Brown noted even items like milk contain sodium that has to be included in the total amount allowed in school meals.

“You find hidden sodium everywhere,” Brown said.

She explained the school systems are trying to keep as many popular items as they can on the menus, while still meeting federal nutrition requirements. Because kids have come to expect certain menu items, they have been trying to keep what they can.

For example, pizza will remain on local school menus this year.

“Our goal is for them to look forward to school lunch,” Brown said.

Both supervisors admit that school lunch menus look a lot different than they did when they were children.

Though it may be challenging for school systems to adapt their menus, Mobley said it is all for the best because it may allow children to grow up eating healthier food than they did.

In the future, she said there may be fewer children turning up their noses at the idea of eating items like fresh vegetables.

“We have the opportunity for them to be raised differently,” Mobley said.

Brown pulled out an article she had been reading about the amount of sodium contained in fast-food meals.

According to the amounts of sodium said to be contained in items like cheeseburgers and French fries, such meals have sodium contents that well exceed the amounts allowed in school cafeteria meals.

Some children and teenagers have grown up eating fast food and have grown accustomed to the taste of such meals.

Those students, Brown said, may find they have to adjust to having much less sodium in their food.

She said the schools have been trying to find ways to substitute some items for others and make more use of low-sodium seasonings to ensure the meals are still flavorful.

“People are concerned that it’s going to be of lower quality,” Mobley said. “That’s not the case.” 

Some have criticized federal school nutrition requirements by saying children are not getting enough food to eat. The local school nutrition supervisors said that is a common misconception.

The National School Lunch Program outlines guidelines for a practice called “offer versus serve.” Students are offered a selection of items like main entrees and vegetables to make up what can be considered a “reimbursable meal” that can be totally paid for under programs like the Community Eligibility Provision.

If a student does not want all the items that are offered as part of a meal, then they are not served those items. If a child is being given a traditional meal, that means the meal contains less food. Food items can be purchased a la carte, but that requires an extra cost in some cases.

Brown and Mobley explained students are offered enough food to make them full; they just have to take it and eat it.

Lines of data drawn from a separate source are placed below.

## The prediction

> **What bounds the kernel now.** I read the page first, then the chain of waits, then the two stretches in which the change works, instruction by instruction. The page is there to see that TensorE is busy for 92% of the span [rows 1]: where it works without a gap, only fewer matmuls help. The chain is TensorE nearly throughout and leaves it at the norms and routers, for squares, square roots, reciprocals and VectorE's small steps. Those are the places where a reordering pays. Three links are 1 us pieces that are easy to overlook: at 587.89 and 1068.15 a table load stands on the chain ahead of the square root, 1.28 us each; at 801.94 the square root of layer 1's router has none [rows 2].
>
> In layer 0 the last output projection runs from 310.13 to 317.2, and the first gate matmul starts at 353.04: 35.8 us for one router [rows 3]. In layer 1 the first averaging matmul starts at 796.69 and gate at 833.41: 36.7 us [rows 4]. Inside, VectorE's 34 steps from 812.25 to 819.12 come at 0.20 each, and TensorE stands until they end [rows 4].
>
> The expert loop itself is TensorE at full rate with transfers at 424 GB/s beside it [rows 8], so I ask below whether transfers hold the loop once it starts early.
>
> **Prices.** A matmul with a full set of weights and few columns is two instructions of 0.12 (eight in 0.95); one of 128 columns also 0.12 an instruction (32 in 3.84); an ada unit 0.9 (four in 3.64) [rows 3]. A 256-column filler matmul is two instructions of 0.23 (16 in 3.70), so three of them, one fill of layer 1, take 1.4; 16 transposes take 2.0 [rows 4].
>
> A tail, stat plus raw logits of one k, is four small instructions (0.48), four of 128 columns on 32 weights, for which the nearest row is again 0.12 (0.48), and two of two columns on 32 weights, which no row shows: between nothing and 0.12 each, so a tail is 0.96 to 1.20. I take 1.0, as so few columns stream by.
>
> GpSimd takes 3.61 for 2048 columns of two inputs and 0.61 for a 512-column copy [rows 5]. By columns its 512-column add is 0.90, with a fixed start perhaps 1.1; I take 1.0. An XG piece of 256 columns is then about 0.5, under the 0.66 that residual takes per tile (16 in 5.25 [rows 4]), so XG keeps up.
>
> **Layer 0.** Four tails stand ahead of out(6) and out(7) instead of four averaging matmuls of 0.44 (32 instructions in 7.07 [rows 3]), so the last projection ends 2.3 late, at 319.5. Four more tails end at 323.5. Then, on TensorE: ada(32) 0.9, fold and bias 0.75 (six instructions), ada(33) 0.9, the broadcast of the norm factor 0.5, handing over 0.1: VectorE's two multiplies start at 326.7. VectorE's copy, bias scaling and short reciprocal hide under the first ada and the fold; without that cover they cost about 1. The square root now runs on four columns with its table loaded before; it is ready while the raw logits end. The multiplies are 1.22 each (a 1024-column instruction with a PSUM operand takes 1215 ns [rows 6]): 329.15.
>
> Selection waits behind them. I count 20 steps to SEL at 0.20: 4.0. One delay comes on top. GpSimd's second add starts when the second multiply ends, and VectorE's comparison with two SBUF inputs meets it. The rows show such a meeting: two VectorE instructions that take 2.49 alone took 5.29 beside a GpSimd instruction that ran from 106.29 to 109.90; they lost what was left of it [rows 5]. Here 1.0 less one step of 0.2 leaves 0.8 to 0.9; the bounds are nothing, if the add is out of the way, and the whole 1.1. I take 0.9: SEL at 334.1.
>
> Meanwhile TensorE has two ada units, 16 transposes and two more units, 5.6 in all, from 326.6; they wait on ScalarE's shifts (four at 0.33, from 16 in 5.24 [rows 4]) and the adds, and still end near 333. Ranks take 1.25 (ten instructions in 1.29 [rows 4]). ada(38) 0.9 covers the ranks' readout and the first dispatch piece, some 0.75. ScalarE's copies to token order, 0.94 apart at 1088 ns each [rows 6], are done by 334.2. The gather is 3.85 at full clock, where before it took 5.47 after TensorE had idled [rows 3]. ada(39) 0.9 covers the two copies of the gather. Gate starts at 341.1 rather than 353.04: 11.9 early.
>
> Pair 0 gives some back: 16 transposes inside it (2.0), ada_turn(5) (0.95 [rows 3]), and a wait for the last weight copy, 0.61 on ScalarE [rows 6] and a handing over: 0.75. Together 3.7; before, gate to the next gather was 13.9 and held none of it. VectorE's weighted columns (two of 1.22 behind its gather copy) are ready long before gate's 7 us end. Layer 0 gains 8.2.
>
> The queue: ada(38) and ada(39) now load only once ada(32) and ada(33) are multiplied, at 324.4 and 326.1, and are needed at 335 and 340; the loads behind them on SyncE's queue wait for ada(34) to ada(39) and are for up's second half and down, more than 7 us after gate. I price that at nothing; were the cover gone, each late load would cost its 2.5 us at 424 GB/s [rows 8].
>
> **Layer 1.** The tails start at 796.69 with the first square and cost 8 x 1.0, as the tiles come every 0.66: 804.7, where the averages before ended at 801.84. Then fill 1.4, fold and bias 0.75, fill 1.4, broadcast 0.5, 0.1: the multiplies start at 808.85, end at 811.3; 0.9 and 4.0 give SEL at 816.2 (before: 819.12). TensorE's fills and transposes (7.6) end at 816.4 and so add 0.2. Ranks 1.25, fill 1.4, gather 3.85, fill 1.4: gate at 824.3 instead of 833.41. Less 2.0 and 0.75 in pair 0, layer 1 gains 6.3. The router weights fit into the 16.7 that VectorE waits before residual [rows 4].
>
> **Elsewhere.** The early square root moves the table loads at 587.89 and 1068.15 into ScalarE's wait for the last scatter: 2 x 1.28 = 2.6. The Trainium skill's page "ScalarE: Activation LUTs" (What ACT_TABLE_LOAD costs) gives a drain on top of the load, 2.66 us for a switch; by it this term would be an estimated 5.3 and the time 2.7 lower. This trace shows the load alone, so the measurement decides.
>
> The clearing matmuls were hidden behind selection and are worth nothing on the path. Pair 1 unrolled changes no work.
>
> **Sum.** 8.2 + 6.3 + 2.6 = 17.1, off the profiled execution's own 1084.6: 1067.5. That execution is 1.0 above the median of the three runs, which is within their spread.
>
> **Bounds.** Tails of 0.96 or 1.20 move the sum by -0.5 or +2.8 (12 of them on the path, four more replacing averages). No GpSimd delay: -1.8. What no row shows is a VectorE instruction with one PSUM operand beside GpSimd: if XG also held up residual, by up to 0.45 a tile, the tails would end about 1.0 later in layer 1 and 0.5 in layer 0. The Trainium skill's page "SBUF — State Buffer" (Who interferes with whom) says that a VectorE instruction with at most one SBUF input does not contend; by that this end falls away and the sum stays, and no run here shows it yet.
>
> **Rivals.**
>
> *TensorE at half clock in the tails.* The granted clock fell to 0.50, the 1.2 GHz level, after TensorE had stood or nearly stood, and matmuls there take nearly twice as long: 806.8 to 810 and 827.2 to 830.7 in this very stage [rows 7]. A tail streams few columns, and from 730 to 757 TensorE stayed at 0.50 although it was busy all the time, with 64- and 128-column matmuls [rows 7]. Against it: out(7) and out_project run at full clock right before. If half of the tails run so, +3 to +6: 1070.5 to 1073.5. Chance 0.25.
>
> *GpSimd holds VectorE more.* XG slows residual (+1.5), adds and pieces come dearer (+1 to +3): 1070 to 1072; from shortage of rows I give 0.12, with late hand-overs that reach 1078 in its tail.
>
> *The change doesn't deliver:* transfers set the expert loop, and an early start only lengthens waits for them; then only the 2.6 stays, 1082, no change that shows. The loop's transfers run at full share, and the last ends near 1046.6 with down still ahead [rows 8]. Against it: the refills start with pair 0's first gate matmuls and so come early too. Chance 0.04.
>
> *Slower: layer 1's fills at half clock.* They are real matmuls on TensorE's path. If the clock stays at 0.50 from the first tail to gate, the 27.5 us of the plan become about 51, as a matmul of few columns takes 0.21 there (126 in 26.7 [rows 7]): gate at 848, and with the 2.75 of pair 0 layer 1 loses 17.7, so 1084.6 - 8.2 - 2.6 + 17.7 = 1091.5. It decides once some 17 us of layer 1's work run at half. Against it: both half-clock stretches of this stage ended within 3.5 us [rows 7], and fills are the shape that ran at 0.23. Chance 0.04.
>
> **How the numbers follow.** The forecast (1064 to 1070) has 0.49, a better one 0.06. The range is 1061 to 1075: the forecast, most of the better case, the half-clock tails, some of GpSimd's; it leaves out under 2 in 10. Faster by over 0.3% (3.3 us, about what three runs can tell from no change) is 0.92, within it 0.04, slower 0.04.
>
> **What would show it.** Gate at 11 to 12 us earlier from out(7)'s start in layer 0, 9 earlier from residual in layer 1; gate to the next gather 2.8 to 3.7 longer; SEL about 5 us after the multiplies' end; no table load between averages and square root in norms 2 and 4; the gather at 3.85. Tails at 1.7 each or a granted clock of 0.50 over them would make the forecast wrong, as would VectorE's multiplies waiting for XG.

Some local schools are providing free lunches and breakfasts to their students this year under the Community Eligibility Provision of the National School Lunch Program. The program, which is run by the USDA, allows schools where 40 percent or more of the student body qualify for free or reduced-cost meals to receive financial reimbursement to provide free meals to all students.

School systems can choose whether or not to take part in the program, and schools that are enrolled provide free meals to students regardless of whether or not a particular student qualified to receive free or reduced-cost meals in the past.

The Cleveland City school system has enrolled all of its schools in the program, while three Bradley County schools will be taking part this year. Park View, Taylor and Waterville Community Elementary Schools are the three county schools where students will not have to worry about paying for breakfast or lunch.

Brown stressed students at other county schools who need help paying for meals can still apply to receive free or reduced-cost lunches. Applications are available at each school and online at www.bradleyschools .org.

To help ensure students know what is available to them as part of a meal, Mobley suggested parents sit down with their students to help them plan out what they will eat the next day.

She said many students — including young children — don’t realize they can ask for help in the cafeteria.

“It’s hard for us to get that opportunity,” Mobley said. “It’s hard for us to know who needs help.” 

Both school nutrition supervisors said they would love to hear any questions about school meals or suggestions for new meals parents or students may have for them.